Religion in Public Charter Schools, and
Why We Shouldn’t Push for Exception

I have been thinking a great deal about this new article from eJewishPhilanthropy, which examines how Oklahoma’s Jewish community is pushing back against a proposed shift in a Hebrew charter school model.

Years ago, I was invited to sit on an exploratory committee examining the possibility of Hebrew language charter schools in the Atlanta area. I entered that work as a firm supporter of the separation of religion and government. That position included opposition to religious language on public documents, religious invocations in legislative bodies, and any blurring of constitutional boundaries that protect both religious freedom and pluralistic democracy.
Because of that commitment, we went deep. We studied how a Hebrew language immersion charter school could exist fully within public education while remaining constitutionally sound. That meant language acquisition rooted in culture, history, geography, literature, and some Israel education, without religious instruction, worship, or endorsement.
That distinction matters.
What appears to be happening in Oklahoma crosses that line, and it does so at a particularly dangerous national moment. We are living through an era in which elected officials openly assert that the United States is a Christian country and suggest that those who are not Christian are suspect or lesser. These statements are not fringe. They are being made by sitting lawmakers and amplified in mainstream political discourse.


Against that backdrop, many of us had a visceral reaction when an Oklahoma school district announced the purchase of thousands of Trump Bibles so that a Bible could be placed in every classroom. That reaction was not partisan. It was not JUST constitutional. It was a reaction to a threat to religious freedom — a threat to OUR religious freedom. That reaction reflected an anger that taxpayer dollars were being used for religious intrusion into public education.
This is no different.
Once religious instruction enters public education, accreditation does not protect democracy. The First Amendment is meant to. But constitutional protections are not self executing. They rely on enforcement, litigation, and political will, all of which can take years to unfold, if they unfold at all. Even when violations are eventually challenged, appeals can drag on for years. During that time, students are taught, normalized, and shaped by content that never should have entered public education in the first place.
This is not only about the Ten Commandments or symbolic religion in classrooms. It is about whether our tax dollars can be used for religious indoctrination at all. Once public funds are permitted to support religious instruction, whether Christian, Muslim, Jewish, or otherwise, we lose one of the core safeguards of the First Amendment. That amendment was designed to protect both freedom of religion and freedom from religion, precisely because minority communities cannot rely on majority restraint.
We already know that in some private religious day schools, particularly those tied to extremist outliers, students are exposed to antisemitic material, Holocaust distortion, or ideologically driven hostility toward Jews. Oversight, via accreditation, in those settings is uneven and slow. If similar ideological drift occurs in public charter schools, the stakes are far higher. Taxpayer funds are involved. Students cannot easily opt out. And precedent is created.
Book censorship further exposes how fragile these protections are.
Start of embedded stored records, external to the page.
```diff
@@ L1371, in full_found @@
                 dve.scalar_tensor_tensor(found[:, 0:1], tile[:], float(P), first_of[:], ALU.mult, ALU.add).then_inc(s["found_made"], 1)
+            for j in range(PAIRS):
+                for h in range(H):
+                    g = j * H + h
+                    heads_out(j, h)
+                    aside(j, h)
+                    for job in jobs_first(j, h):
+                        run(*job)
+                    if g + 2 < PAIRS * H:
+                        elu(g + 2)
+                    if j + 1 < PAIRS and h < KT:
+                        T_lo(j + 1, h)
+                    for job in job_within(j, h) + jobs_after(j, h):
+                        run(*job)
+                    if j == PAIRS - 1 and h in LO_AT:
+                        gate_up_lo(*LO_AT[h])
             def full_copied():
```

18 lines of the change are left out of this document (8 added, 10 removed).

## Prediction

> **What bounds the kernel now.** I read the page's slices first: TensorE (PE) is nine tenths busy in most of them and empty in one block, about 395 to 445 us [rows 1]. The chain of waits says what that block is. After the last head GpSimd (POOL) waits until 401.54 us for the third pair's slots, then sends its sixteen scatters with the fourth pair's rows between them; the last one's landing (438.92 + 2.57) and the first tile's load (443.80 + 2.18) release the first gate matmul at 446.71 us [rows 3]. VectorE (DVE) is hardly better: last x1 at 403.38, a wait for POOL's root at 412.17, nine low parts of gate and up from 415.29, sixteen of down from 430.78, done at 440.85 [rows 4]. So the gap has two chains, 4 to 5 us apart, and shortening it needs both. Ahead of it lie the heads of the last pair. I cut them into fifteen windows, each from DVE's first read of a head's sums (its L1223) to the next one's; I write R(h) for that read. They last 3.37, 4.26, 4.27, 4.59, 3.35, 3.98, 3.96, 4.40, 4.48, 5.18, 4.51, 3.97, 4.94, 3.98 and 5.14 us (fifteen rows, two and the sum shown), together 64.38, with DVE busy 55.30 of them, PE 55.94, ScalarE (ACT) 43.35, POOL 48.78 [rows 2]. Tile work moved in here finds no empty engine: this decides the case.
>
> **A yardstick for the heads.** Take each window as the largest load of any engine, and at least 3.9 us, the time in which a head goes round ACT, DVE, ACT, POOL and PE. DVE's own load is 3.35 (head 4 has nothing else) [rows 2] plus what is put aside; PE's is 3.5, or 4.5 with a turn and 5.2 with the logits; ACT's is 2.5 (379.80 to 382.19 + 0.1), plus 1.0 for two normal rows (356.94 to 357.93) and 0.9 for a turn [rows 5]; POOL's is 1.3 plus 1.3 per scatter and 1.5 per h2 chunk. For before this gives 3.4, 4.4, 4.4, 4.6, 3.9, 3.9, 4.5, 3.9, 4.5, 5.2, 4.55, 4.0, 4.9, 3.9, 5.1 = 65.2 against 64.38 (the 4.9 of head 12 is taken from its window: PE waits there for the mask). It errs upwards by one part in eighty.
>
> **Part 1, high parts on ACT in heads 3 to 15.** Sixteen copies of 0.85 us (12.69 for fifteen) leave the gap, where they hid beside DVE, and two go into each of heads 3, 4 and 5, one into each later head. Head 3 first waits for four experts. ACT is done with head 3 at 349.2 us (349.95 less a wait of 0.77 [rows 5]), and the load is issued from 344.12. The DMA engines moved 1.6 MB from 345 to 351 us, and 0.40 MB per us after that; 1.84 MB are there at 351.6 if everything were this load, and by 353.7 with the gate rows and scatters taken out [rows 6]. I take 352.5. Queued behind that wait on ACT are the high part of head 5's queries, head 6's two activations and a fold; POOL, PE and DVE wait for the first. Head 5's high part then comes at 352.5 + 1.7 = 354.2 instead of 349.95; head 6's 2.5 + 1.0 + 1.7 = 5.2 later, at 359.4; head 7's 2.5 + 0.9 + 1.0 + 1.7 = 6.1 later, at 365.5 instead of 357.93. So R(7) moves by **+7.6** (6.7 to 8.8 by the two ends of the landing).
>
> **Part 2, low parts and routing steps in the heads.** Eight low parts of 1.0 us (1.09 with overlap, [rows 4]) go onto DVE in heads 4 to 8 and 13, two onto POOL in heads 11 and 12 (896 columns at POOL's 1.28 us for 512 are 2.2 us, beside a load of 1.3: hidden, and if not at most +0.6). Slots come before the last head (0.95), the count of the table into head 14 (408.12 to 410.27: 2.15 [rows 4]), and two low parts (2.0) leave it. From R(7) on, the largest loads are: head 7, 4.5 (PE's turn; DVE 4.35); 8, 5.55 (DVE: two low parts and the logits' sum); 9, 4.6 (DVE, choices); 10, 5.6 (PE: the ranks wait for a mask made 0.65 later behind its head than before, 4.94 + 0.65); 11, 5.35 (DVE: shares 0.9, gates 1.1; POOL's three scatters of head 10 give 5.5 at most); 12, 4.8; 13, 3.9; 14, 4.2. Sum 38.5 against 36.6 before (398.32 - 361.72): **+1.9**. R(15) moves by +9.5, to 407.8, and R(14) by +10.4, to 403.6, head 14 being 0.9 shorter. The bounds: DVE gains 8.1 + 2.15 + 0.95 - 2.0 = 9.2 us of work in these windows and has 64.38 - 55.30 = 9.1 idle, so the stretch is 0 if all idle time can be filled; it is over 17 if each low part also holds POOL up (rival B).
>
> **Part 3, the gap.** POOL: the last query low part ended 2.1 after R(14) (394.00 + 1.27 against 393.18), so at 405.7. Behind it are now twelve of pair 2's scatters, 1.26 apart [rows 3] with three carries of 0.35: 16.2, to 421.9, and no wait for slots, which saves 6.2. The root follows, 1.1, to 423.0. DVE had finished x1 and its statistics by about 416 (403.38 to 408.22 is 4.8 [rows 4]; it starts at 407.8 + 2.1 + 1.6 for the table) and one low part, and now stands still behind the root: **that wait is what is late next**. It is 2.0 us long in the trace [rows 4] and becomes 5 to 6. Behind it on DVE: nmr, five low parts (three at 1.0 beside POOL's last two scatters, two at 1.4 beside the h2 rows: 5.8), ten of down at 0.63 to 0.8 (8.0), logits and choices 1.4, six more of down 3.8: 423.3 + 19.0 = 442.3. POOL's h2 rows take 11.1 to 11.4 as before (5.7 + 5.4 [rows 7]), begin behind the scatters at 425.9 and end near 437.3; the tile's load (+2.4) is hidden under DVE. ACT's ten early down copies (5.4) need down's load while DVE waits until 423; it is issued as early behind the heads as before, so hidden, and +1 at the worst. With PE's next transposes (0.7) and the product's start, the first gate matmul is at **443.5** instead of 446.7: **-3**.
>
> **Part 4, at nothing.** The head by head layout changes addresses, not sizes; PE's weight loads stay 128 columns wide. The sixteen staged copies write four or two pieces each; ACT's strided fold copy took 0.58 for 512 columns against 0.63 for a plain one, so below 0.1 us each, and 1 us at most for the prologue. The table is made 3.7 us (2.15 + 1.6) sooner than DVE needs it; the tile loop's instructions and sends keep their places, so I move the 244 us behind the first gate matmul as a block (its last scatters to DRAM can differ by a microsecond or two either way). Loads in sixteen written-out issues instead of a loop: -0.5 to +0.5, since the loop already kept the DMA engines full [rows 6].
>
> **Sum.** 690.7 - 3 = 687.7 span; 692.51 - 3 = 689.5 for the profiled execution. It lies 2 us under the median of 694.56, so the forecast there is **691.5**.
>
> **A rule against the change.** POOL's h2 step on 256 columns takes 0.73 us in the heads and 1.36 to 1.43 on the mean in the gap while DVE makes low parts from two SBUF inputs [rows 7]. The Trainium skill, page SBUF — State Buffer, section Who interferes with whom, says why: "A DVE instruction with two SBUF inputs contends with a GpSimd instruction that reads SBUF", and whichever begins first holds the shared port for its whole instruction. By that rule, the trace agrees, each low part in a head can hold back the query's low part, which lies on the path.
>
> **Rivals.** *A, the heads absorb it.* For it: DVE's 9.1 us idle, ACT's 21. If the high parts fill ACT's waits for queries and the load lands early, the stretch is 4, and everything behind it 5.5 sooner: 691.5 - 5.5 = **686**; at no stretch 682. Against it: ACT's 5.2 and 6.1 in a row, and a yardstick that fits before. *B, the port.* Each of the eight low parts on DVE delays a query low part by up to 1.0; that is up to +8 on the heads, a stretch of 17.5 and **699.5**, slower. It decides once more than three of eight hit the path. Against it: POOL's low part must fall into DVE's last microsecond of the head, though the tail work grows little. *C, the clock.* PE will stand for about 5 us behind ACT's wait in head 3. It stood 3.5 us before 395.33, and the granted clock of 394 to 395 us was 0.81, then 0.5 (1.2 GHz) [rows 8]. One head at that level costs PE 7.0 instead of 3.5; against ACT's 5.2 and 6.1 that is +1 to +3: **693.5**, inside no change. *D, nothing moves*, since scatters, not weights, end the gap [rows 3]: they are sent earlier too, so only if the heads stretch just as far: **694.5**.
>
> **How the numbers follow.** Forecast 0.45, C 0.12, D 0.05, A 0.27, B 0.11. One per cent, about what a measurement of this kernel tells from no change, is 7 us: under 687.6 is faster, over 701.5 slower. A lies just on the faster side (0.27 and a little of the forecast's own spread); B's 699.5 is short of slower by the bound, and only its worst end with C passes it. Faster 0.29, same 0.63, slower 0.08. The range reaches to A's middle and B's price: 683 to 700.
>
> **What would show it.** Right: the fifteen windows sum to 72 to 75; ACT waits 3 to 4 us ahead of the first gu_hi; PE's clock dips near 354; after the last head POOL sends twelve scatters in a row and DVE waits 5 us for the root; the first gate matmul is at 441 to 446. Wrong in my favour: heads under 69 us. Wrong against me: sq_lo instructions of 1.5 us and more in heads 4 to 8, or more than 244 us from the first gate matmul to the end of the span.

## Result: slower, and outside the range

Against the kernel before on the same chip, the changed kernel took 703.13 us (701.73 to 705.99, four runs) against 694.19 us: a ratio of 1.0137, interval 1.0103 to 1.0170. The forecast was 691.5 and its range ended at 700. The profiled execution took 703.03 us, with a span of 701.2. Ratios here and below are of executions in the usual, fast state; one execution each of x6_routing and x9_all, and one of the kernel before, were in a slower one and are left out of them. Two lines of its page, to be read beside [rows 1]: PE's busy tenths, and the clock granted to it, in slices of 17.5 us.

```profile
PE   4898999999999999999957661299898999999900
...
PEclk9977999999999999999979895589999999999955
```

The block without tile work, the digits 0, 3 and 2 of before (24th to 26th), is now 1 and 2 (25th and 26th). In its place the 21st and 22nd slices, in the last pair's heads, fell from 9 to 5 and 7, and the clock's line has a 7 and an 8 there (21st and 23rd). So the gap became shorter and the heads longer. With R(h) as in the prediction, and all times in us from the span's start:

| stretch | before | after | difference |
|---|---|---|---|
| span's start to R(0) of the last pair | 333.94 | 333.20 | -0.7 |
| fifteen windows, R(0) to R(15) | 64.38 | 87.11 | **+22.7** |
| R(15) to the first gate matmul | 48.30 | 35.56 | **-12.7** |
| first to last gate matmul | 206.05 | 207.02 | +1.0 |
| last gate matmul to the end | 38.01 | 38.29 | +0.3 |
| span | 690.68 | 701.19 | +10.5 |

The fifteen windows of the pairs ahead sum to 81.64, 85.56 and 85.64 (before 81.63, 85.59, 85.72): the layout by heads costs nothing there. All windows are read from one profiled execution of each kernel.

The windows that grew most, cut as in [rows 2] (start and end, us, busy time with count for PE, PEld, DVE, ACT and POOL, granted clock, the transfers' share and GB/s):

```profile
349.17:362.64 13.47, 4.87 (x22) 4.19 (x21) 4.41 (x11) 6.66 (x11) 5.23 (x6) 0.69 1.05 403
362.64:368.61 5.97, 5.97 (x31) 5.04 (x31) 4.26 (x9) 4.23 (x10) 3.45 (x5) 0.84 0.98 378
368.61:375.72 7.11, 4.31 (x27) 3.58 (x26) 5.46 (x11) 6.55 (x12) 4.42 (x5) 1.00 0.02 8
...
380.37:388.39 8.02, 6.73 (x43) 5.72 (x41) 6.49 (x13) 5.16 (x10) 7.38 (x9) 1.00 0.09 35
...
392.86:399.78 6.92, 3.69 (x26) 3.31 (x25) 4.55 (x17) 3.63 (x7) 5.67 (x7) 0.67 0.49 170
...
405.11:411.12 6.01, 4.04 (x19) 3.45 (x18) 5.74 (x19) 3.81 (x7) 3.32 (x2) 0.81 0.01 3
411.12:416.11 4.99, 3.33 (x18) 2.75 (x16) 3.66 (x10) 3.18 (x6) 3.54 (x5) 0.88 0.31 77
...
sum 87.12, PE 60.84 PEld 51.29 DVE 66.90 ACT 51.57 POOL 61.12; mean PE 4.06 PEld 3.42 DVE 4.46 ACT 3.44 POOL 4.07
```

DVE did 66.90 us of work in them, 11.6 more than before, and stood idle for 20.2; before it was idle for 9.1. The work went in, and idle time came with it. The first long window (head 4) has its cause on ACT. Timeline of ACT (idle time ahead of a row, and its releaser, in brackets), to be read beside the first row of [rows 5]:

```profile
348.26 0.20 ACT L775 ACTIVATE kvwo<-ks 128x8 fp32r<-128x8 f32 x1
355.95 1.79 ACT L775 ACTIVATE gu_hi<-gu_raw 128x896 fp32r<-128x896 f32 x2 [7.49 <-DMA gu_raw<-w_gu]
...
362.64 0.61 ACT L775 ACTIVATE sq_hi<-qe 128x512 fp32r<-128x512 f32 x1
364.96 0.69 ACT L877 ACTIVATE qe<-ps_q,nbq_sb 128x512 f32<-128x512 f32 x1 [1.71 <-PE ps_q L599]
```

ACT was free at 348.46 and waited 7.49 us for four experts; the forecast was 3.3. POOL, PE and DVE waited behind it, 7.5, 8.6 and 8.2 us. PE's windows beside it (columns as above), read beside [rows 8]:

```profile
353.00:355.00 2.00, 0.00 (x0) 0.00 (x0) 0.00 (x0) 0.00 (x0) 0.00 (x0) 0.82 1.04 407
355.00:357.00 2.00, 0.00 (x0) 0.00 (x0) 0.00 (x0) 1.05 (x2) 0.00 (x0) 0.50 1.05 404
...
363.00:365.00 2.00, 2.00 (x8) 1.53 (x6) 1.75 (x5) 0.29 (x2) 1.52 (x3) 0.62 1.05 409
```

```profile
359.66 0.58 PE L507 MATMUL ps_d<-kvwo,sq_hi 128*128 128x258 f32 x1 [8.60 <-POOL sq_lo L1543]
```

Across the United States, school districts have banned or restricted books that are foundational to Jewish history, Holocaust education, and broader human rights literacy. The Diary of Anne Frank has been repeatedly challenged, removed, or placed behind parental permission requirements, often under the guise of protecting students from discomfort.
Other frequently banned or challenged works include Maus by Art Spiegelman, Night by Elie Wiesel, and educational resources from the United States Holocaust Memorial Museum, all of which are central to understanding antisemitism, genocide, and Jewish history.
Book bans do not operate in isolation. The same political battles that restrict the teaching of Black history under the banner of opposing so-called CRT demonstrate how easily state and district authorities can intervene to control historical narratives. When governments decide which histories are acceptable to teach and which are too uncomfortable or politically inconvenient, minority narratives become conditional. Jewish immigration history, antisemitism, refugee exclusion, and Israel are all vulnerable to distortion or erasure in that environment.
So the question must be asked plainly. What happens when a Jewish charter school exists within a district or state system that bans or restricts the very literature and historical frameworks that tell our story truthfully? What protections exist when political ideology, not pedagogy, determines what can be taught?
At that point, we lose our voice. We lose the moral and legal standing to say this is not acceptable. We cannot credibly oppose Christian nationalist efforts to embed religion into public education if we are willing to blur those same boundaries ourselves. If we are disturbed by Bibles in every classroom, we should be equally disturbed when publicly funded Jewish schools drift toward religious instruction.
Hebrew charter schools work because they are grounded in language immersion, not religion. Once that line erodes, the entire model becomes vulnerable, along with the constitutional protections minority communities depend on.
This is not just a Jewish issue.
It is a constitutional issue.
It is a pluralism issue.
It is a democratic survival issue.
Clear boundaries are not a rejection of identity. They are what make shared civic life possible. Especially now, we cannot afford to forget that.